Explicitation strategy | Total | Example of ST pre-editing | MT output | |
---|---|---|---|---|
Information addition | 142 |
12日は台湾の休日のため休場。
12-nichi wa taiwan no kyujitsu no tame kyujo. |
The twelfth is a holiday in Taiwan. | |
12日は台湾の休日のため株式市場は休場。
12-nichi wa taiwan no kyujitsu no tame kabushiki shijo wa kyujo. |
The stock market was closed on the twelfth due to a holiday in Taiwan. | |||
Use of clear relation | 103 |
来院しなくても10日前後で登録のクレジットカードから引き落としを行います。
Raiin-shinakutemo toka zengo de touroku no kurejitto kado kara hikiotoshi o okonaimasu. |
Withdraw from your registered credit card in about 10 days without visiting the hospital. | |
来院しなくても10日前後で登録のクレジットカードから引き落としが行われます。 Raiin-shinakutemo toka zengo de touroku no kurejitto kado kara hikiotoshi ga okonawaremasu. | Even if you do not visit the hospital, your credit card will be debited in about 10 days. | |||
Use of narrower sense | 54 |
採尿と採便を出してください。
Sai-nyo to sai-ben o dashite kudasai. |
Please collect urine and feces. | |
採尿と採便を提出してください。
Sai-nyo to sai-ben o teishutsushite kudasai. |
Please submit urine and stool samples. | |||
Normalisation | 30 |
単位は億円。
Tan’i wa oku en. |
Figures are in billions of yen. | |
単位は億円です。
Tan’i wa oku en desu. |
The unit is 100 million yen. |
A Details of Explicitation Strategy
Table 7 shows the statistics and examples of each subcategory of the explicitation strategy. A total of 329 pre-editing instances of the explicitation strategy can be further classified into four subcategories: information addition, use of clear relation, use of narrower sense, and normalisation.

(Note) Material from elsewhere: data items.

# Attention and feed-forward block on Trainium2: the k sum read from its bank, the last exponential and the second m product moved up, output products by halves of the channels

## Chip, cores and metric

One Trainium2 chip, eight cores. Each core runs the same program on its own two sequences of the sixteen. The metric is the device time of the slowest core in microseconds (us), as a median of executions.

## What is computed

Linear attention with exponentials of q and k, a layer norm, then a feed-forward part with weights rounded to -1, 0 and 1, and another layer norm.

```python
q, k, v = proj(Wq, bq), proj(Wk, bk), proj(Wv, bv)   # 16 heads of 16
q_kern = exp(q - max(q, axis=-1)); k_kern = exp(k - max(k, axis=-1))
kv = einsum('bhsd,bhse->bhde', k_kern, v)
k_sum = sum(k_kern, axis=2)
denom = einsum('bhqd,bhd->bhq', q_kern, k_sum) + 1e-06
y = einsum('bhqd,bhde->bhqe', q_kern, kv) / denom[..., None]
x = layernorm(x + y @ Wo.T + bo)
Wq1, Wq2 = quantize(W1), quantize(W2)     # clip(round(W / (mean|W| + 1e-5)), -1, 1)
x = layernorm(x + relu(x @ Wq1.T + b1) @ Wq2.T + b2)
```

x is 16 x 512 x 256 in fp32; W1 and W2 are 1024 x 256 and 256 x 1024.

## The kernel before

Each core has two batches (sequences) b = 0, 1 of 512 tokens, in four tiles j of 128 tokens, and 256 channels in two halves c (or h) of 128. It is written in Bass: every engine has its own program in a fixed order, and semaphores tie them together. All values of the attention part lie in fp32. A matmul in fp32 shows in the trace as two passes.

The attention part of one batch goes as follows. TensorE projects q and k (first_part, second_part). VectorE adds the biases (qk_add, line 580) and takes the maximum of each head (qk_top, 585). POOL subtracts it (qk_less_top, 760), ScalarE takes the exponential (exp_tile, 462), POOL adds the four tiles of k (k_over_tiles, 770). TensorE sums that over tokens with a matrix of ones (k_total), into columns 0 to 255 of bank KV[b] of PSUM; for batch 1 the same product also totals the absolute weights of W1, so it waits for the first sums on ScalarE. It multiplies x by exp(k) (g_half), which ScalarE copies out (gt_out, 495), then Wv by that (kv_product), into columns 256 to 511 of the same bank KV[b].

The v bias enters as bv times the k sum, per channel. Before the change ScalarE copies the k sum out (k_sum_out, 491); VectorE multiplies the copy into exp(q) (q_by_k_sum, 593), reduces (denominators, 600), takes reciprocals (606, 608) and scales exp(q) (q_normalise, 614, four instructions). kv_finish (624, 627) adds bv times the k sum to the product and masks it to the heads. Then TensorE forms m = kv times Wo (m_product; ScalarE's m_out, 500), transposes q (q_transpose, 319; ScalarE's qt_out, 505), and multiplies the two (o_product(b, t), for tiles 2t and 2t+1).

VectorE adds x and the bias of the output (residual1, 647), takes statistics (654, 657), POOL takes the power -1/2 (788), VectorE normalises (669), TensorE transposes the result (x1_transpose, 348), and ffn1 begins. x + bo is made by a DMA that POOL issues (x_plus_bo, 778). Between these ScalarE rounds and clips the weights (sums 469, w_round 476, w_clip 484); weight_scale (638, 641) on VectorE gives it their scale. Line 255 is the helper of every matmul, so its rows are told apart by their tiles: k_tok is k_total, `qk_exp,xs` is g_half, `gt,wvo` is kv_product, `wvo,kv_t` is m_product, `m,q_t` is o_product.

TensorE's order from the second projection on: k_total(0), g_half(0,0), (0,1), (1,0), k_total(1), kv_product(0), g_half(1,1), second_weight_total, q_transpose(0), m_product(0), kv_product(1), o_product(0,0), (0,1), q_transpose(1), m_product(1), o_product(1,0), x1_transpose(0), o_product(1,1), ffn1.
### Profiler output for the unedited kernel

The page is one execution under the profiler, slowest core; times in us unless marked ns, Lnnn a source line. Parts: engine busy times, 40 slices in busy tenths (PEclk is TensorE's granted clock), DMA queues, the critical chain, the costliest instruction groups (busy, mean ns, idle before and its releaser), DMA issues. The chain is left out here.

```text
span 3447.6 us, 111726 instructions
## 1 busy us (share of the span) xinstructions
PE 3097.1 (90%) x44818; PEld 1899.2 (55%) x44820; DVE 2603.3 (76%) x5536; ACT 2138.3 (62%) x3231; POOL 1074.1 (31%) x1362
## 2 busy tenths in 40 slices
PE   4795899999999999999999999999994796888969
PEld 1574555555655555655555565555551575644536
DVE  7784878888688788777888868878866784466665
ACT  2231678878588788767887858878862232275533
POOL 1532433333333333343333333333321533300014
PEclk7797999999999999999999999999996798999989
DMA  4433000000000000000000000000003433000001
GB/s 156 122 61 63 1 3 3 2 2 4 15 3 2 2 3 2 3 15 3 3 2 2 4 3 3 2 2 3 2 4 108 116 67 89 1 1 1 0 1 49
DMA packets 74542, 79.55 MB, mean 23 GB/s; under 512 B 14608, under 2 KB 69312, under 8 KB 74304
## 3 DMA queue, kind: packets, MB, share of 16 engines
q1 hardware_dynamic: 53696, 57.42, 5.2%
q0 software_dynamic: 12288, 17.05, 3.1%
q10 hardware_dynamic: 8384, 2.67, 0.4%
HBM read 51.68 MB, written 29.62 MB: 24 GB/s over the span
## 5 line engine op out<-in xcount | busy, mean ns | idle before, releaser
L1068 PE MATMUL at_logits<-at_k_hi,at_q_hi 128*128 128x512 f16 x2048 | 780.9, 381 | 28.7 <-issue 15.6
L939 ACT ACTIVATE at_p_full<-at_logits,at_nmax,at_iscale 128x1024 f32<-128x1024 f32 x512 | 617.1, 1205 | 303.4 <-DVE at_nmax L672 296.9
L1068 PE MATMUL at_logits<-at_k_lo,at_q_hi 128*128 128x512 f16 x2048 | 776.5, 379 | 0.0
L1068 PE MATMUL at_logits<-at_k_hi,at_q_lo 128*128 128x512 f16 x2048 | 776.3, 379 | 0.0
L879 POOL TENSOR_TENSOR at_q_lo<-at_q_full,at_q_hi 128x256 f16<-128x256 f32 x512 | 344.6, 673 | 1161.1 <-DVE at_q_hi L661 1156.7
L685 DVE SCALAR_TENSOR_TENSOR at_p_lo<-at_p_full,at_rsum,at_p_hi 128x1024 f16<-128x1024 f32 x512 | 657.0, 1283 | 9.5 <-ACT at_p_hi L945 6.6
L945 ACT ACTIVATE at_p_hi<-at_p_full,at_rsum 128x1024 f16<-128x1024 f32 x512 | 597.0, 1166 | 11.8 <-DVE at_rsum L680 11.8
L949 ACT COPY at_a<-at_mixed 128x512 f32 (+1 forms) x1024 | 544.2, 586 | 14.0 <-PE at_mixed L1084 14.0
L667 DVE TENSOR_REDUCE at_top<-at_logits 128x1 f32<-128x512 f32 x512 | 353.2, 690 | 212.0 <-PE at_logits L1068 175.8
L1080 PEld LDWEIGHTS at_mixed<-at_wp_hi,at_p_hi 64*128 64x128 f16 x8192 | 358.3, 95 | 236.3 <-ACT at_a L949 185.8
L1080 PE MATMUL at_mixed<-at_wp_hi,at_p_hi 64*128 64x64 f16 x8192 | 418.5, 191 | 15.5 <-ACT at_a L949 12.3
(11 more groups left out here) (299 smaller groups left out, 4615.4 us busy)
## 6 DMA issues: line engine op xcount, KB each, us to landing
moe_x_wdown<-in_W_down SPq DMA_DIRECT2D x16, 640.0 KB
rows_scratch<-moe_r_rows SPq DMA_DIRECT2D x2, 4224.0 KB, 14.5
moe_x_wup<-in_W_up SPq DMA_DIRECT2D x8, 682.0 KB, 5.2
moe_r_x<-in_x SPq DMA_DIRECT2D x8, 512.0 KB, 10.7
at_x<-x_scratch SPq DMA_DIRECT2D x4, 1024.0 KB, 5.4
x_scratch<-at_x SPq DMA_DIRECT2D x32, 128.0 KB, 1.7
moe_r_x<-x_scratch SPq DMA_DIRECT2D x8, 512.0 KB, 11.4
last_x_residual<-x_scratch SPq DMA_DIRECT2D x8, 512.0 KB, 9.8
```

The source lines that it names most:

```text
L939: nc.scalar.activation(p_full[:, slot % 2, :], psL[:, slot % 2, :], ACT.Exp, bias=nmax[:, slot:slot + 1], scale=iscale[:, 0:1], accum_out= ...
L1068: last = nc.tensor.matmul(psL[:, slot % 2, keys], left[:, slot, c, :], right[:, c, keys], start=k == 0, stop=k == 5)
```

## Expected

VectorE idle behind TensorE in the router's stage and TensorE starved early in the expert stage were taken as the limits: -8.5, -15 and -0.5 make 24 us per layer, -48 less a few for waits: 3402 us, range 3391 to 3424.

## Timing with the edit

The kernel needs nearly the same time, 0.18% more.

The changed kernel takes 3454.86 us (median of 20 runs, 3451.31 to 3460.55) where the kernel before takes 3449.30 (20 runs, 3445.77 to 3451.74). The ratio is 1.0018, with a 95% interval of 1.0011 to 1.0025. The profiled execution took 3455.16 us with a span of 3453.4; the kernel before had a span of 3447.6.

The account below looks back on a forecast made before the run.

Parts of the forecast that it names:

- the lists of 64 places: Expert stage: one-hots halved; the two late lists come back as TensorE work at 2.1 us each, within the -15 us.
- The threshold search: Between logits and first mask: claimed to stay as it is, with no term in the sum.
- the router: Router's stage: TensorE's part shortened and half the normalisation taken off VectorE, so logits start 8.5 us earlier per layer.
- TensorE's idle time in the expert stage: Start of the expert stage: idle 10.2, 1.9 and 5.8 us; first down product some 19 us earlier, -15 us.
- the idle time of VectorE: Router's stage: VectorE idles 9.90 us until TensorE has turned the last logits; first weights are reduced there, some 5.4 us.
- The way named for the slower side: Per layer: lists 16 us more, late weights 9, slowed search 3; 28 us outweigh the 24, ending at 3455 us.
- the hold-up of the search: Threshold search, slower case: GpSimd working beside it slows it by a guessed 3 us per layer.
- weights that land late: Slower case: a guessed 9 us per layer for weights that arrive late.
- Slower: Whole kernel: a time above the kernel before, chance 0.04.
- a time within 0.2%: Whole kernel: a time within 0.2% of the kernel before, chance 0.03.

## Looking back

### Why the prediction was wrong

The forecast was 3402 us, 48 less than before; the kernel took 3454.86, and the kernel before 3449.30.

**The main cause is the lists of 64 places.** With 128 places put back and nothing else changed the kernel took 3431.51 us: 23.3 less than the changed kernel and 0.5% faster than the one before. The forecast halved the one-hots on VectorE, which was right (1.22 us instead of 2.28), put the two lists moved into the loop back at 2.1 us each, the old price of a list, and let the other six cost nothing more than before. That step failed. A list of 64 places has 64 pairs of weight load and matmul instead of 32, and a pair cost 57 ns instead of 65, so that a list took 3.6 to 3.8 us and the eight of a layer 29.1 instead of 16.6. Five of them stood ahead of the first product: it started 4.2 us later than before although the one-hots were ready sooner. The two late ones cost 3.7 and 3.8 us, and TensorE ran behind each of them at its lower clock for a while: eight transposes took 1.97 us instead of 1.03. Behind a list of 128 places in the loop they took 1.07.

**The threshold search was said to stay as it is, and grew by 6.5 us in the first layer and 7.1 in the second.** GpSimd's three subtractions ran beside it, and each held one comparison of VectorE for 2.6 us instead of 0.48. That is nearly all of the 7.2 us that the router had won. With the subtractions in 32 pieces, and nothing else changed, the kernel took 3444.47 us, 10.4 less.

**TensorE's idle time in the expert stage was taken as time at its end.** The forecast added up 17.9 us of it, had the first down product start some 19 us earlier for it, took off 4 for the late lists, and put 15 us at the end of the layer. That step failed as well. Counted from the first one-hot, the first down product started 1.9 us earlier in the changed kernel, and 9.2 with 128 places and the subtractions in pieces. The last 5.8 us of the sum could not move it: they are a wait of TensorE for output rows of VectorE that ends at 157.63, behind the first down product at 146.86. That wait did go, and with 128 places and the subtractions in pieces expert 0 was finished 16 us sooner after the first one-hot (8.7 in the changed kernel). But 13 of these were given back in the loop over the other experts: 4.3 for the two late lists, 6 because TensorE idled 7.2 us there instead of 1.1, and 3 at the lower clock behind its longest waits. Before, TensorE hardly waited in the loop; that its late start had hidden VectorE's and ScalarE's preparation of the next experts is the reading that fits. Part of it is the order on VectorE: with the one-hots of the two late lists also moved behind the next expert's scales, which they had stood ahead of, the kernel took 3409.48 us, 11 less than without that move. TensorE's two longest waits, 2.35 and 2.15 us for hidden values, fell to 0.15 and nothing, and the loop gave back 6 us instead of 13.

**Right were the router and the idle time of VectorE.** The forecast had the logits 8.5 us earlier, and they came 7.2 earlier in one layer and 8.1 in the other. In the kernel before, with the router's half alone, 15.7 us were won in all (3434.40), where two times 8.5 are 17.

The example of the information addition illustrates the insertion of a subject ‘kabushiki shijo wa’ (‘stock market’), which is implicit in the preceding ST. The example of the use of clear relation shows that the relation between the subject and object can be clarified by using the nominative case marker ‘ga’ instead of the accusative one ‘o’ and accordingly changing the voice of the main clause. As a result, the inappropriate imperative construction ‘Withdraw from …’ in the MT output is changed to the correct passive construction ‘will be debited.’ In the example of the use of narrower sense, the verb ‘dashite,’ which has multiple meanings such as ‘put,’ ‘take,’ and ‘send,’ was replaced with the verb ‘teishutsushite,’ which has a narrower range of meaning and was correctly translated as ‘submit.’ In the example of normalisation, the elliptic sentence-ending was completed with a normal structure ‘… desu.’ This operation led to not only the improvement of the sentence construction, but also the semantic correctness in the MT output (‘billions’‘100 million’).